If it's only once in a while there is a trick you can use with a circular saw (a retired fireman from Texas taught this, found him on some usenet group decades ago).

Summary: make a guide, clamp the guide to the work, rip with a circular saw.

Buy a 4x8 sheet of masonite and a decent circular saw if you don't have one (note that even if you like a a worm drive like the Skillsaw SPT77WML, the traditional circular saw with the blade on the right side works better, more of the base will be on the guide).

Measure the distance from the blade to the saw blade (and standardize on a particular width of blade, a thicker blade will mess this up). It's typically about 5 inches, give or take.

Chalk line an 8 foot by 10 inch chunk, cut that. Go to the opposite side of the sheet and chalk line an 8 foot by 4.5 inch chunk (if your saw has a different distance to the blade adjust accordingly).

Take the smaller chunk and glue it to the bigger chunk, lining up the two edges you just cut. Make sure that the bigger board sticks out more than the distance between your blade and the edge of your base (in our example that's 5 inches, we are putting 4.5 inches on 10 inches, leaving a 5.5 inch base).

This leaves the factory cut edge of the smaller chunk as the guide. Clamp that contraption someplace where the edge overhangs by an inch or so and put your saw on it, push up against the lip made by the smaller chunk, and cut off the extra 1/2 inch.

Presto, you now have a guide. Want to rip a sheet of plywood? Measure, clamp the guide to the marks, run your saw along the guide, away you go. Clamp the guide over the chunk you want and you don't have to worry about saw kerf, it's coming out of the waste.

Once you have one of these you'll make another one only about 5 feet long so you can do cross cuts.

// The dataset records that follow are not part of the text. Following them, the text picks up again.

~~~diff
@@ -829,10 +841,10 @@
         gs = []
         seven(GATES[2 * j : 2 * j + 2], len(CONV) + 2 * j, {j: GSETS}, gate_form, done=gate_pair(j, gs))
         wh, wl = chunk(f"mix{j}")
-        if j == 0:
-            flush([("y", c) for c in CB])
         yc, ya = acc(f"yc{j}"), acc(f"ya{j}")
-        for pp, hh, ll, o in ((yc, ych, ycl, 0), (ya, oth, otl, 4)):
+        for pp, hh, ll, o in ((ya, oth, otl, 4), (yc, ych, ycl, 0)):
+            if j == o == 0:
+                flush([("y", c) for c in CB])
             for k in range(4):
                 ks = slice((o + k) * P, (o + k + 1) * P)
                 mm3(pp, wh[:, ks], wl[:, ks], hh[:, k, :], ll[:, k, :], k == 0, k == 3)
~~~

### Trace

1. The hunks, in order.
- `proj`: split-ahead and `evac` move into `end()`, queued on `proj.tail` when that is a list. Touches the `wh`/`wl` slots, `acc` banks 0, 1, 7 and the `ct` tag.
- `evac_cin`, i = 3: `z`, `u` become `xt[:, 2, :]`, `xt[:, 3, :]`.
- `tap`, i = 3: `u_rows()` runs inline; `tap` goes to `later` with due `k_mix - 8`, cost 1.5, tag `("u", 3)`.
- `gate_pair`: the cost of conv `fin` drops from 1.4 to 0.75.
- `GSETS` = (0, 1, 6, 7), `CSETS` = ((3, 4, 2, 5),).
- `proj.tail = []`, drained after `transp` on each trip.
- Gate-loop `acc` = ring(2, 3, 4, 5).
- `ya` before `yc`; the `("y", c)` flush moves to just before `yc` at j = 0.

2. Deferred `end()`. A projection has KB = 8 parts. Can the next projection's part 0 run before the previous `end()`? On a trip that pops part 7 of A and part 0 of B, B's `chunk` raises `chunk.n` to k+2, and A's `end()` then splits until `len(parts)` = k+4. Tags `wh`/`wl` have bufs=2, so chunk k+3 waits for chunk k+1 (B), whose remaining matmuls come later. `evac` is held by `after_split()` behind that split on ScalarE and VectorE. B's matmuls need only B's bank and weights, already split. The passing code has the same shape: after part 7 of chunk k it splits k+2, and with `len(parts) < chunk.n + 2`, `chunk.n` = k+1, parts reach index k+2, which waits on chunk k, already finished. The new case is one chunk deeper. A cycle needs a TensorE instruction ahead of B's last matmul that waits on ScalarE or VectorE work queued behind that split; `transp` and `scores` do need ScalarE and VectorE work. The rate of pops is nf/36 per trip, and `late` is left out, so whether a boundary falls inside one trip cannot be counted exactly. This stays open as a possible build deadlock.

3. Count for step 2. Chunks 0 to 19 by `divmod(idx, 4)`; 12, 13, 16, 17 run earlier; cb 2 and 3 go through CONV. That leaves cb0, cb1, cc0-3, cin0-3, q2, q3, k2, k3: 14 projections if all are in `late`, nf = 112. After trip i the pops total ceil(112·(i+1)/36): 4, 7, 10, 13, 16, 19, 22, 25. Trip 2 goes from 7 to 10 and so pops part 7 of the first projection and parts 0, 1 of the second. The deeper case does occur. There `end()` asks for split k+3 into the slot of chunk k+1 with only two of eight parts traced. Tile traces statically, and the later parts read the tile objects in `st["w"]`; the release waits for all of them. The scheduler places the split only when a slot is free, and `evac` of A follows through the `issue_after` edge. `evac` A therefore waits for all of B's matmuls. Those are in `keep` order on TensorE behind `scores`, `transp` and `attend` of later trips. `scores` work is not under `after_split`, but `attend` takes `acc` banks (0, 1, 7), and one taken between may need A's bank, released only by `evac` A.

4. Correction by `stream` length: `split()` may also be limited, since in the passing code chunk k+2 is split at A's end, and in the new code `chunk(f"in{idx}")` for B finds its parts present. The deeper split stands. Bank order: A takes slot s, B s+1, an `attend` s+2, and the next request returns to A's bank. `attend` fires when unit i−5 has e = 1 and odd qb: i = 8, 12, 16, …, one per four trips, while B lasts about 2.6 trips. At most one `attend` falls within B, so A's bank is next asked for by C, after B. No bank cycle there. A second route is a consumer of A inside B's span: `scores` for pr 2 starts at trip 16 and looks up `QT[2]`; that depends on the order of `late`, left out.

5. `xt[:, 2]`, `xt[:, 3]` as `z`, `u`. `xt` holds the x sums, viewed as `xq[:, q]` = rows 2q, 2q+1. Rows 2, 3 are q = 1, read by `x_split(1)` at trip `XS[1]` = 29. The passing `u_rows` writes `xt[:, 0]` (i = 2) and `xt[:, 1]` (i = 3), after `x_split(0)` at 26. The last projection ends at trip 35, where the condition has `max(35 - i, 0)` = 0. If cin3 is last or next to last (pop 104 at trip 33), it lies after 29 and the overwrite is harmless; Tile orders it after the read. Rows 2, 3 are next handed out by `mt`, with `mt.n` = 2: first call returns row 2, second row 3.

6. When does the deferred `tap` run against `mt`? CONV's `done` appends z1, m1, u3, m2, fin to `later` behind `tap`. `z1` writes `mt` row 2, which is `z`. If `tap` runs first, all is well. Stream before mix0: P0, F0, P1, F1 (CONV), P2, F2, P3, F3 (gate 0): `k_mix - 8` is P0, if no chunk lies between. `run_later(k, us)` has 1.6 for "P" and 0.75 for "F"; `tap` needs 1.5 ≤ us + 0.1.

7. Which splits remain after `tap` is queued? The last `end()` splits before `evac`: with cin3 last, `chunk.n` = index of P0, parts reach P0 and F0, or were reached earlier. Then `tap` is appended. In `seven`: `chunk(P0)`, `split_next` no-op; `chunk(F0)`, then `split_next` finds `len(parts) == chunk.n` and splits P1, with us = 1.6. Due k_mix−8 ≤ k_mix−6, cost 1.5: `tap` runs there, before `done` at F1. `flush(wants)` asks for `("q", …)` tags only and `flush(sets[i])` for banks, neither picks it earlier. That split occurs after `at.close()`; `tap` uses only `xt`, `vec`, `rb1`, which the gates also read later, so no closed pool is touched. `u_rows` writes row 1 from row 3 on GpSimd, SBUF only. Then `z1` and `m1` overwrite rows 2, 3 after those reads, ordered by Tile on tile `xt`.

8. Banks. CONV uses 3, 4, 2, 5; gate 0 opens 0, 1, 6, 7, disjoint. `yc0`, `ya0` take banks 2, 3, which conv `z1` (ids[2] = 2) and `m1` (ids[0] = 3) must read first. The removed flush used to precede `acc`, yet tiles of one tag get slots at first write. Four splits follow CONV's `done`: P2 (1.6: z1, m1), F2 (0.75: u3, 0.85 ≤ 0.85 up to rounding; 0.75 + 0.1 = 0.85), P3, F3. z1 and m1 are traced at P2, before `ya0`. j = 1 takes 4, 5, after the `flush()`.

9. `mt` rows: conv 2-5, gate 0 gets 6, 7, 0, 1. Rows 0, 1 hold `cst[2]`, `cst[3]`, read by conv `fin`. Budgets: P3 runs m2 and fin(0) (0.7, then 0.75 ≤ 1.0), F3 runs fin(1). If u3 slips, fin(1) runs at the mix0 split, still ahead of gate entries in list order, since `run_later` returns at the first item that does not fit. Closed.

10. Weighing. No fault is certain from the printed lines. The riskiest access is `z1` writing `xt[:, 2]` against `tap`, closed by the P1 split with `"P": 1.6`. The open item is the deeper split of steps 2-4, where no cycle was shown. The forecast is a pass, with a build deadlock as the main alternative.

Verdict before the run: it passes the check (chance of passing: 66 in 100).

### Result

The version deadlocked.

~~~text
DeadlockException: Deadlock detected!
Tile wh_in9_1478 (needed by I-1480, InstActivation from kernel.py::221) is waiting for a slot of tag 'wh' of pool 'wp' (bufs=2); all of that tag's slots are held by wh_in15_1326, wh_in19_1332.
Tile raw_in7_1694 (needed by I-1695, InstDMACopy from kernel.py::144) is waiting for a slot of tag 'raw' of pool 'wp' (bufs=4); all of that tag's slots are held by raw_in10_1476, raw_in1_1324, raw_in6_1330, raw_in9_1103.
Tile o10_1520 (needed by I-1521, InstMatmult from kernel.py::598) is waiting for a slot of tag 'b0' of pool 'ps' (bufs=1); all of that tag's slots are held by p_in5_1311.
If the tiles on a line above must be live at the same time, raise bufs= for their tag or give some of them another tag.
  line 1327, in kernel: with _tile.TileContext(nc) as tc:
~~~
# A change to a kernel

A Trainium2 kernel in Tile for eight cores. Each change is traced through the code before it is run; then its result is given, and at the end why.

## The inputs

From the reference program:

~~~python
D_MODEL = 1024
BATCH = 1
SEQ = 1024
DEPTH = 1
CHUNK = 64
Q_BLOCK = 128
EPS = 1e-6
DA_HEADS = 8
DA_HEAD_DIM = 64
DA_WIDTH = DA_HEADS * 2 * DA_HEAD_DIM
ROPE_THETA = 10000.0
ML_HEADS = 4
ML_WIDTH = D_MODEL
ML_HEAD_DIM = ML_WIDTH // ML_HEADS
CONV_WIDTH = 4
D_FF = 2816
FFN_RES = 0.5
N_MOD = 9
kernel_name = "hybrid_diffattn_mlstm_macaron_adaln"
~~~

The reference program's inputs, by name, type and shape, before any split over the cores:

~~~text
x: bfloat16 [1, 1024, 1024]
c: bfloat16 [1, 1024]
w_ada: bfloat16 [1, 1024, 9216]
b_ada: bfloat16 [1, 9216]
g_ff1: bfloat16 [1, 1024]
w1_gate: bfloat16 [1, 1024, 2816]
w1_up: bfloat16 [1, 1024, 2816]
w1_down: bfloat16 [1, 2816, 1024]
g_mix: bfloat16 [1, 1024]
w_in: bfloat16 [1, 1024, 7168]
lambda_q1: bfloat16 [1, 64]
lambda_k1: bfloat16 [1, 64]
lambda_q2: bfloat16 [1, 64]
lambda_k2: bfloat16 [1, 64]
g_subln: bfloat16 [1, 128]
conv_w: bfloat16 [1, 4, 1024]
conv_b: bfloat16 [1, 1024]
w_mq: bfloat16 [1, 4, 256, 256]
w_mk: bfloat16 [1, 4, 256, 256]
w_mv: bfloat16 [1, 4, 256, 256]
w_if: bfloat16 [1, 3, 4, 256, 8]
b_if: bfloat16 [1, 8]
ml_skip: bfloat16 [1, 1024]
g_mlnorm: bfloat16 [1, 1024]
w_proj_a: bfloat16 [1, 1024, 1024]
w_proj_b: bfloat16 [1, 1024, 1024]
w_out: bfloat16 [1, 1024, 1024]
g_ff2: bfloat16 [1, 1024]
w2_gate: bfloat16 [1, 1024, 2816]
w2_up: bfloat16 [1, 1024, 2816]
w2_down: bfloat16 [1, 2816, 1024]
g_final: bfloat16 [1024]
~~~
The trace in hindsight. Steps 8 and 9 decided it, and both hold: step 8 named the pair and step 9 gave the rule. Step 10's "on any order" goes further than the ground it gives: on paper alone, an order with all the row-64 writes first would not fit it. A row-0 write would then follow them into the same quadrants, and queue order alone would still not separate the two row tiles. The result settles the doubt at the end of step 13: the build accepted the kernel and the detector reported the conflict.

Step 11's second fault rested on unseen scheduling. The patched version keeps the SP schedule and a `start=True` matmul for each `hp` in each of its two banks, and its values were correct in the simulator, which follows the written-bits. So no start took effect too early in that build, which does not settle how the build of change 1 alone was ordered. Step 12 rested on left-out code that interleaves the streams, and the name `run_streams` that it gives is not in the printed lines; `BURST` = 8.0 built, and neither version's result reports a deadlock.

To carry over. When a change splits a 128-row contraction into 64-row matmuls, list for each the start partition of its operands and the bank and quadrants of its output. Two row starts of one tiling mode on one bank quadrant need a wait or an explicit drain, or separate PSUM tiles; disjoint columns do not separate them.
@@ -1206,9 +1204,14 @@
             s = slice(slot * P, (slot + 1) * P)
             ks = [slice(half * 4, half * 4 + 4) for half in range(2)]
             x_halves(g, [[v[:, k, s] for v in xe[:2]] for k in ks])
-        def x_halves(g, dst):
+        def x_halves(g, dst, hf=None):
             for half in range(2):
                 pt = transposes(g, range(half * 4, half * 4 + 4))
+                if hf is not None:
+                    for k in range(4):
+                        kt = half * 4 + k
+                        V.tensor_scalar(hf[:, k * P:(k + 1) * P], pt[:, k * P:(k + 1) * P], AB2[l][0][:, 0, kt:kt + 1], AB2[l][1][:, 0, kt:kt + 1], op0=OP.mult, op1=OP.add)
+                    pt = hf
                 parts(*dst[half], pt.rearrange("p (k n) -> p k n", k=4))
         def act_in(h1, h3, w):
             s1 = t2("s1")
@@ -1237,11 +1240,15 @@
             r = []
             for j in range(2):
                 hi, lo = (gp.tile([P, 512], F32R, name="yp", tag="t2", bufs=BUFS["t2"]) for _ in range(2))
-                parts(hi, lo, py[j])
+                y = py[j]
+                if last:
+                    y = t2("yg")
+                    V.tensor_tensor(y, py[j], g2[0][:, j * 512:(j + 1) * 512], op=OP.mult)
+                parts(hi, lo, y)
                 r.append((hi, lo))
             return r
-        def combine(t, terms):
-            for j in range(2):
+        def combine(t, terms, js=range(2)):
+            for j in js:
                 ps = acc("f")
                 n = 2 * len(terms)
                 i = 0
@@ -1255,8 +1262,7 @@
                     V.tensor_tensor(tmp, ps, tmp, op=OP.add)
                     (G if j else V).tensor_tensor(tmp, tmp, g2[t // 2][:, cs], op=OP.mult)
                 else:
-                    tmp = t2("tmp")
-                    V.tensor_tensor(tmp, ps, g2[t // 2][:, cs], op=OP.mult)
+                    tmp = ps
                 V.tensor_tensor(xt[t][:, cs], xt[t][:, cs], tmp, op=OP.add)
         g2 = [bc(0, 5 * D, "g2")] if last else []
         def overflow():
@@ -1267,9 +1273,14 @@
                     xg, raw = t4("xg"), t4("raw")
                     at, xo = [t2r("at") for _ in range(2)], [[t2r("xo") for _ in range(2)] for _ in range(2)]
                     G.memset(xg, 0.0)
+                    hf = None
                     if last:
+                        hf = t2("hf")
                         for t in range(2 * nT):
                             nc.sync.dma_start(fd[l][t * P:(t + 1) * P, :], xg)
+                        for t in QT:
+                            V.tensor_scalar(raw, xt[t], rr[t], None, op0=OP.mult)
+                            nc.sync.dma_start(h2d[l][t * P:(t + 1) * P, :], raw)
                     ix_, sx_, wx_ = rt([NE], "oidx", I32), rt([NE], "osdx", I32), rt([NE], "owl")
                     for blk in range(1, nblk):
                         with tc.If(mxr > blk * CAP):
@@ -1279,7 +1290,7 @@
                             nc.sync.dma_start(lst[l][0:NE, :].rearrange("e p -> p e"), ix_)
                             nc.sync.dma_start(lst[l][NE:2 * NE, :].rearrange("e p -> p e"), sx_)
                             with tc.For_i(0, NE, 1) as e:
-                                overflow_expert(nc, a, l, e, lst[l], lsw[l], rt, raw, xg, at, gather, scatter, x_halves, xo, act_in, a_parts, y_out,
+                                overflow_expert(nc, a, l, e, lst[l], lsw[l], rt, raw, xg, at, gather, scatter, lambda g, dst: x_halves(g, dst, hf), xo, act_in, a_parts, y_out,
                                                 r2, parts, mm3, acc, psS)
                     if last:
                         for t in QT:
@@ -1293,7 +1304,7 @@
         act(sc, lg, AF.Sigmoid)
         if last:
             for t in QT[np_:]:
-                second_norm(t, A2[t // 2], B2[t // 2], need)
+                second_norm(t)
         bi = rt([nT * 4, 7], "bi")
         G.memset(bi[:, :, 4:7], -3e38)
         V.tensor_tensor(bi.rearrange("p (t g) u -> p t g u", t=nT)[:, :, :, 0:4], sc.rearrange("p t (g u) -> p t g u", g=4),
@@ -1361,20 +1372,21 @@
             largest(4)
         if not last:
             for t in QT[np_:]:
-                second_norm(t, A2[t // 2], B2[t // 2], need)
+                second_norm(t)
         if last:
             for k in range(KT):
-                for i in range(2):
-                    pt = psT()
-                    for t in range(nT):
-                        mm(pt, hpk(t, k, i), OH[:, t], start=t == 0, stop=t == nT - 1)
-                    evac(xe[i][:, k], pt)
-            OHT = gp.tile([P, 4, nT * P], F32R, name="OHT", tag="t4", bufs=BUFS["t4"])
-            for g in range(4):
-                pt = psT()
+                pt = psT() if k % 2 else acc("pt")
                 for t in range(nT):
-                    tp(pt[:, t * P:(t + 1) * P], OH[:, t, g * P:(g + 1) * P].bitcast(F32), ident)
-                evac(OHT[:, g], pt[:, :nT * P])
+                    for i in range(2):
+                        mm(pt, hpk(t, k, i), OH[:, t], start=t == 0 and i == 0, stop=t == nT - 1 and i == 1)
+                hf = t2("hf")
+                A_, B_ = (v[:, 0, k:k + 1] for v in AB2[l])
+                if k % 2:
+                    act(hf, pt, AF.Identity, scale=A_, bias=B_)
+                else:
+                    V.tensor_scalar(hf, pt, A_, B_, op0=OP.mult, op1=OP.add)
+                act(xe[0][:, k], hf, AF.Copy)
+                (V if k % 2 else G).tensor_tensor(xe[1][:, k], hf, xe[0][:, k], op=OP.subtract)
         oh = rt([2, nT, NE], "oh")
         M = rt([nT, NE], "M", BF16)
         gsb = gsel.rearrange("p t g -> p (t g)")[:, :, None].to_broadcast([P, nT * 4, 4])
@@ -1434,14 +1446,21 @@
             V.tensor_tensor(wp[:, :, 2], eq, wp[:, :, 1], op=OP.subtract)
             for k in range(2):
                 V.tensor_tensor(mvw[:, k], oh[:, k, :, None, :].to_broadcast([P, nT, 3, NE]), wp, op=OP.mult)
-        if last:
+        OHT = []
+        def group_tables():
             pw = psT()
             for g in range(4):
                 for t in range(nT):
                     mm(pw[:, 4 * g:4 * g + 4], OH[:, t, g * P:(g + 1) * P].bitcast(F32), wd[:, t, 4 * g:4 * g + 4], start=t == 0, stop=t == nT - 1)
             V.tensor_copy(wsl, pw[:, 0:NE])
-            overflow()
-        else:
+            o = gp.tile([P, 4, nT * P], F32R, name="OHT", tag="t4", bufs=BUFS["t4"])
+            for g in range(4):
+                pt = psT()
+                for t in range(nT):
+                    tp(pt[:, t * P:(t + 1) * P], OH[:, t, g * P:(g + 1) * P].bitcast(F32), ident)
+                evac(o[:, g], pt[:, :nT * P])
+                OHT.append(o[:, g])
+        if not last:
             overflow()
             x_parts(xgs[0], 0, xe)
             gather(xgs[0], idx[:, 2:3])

If this isn't clear, email me and I'll try and draw a picture. It's really a lot more simple than I've made it appear, the details are there because it's easy to not think of one of them (like changing saw blades). For that reason, and others, I have a dewalt saw that I use only for these guides. Circular saws are cheap enough that I have several, the guided one, one with a diamond blade for cutting up my driveway, a worm drive for framing, a battery one for when I have no power, etc.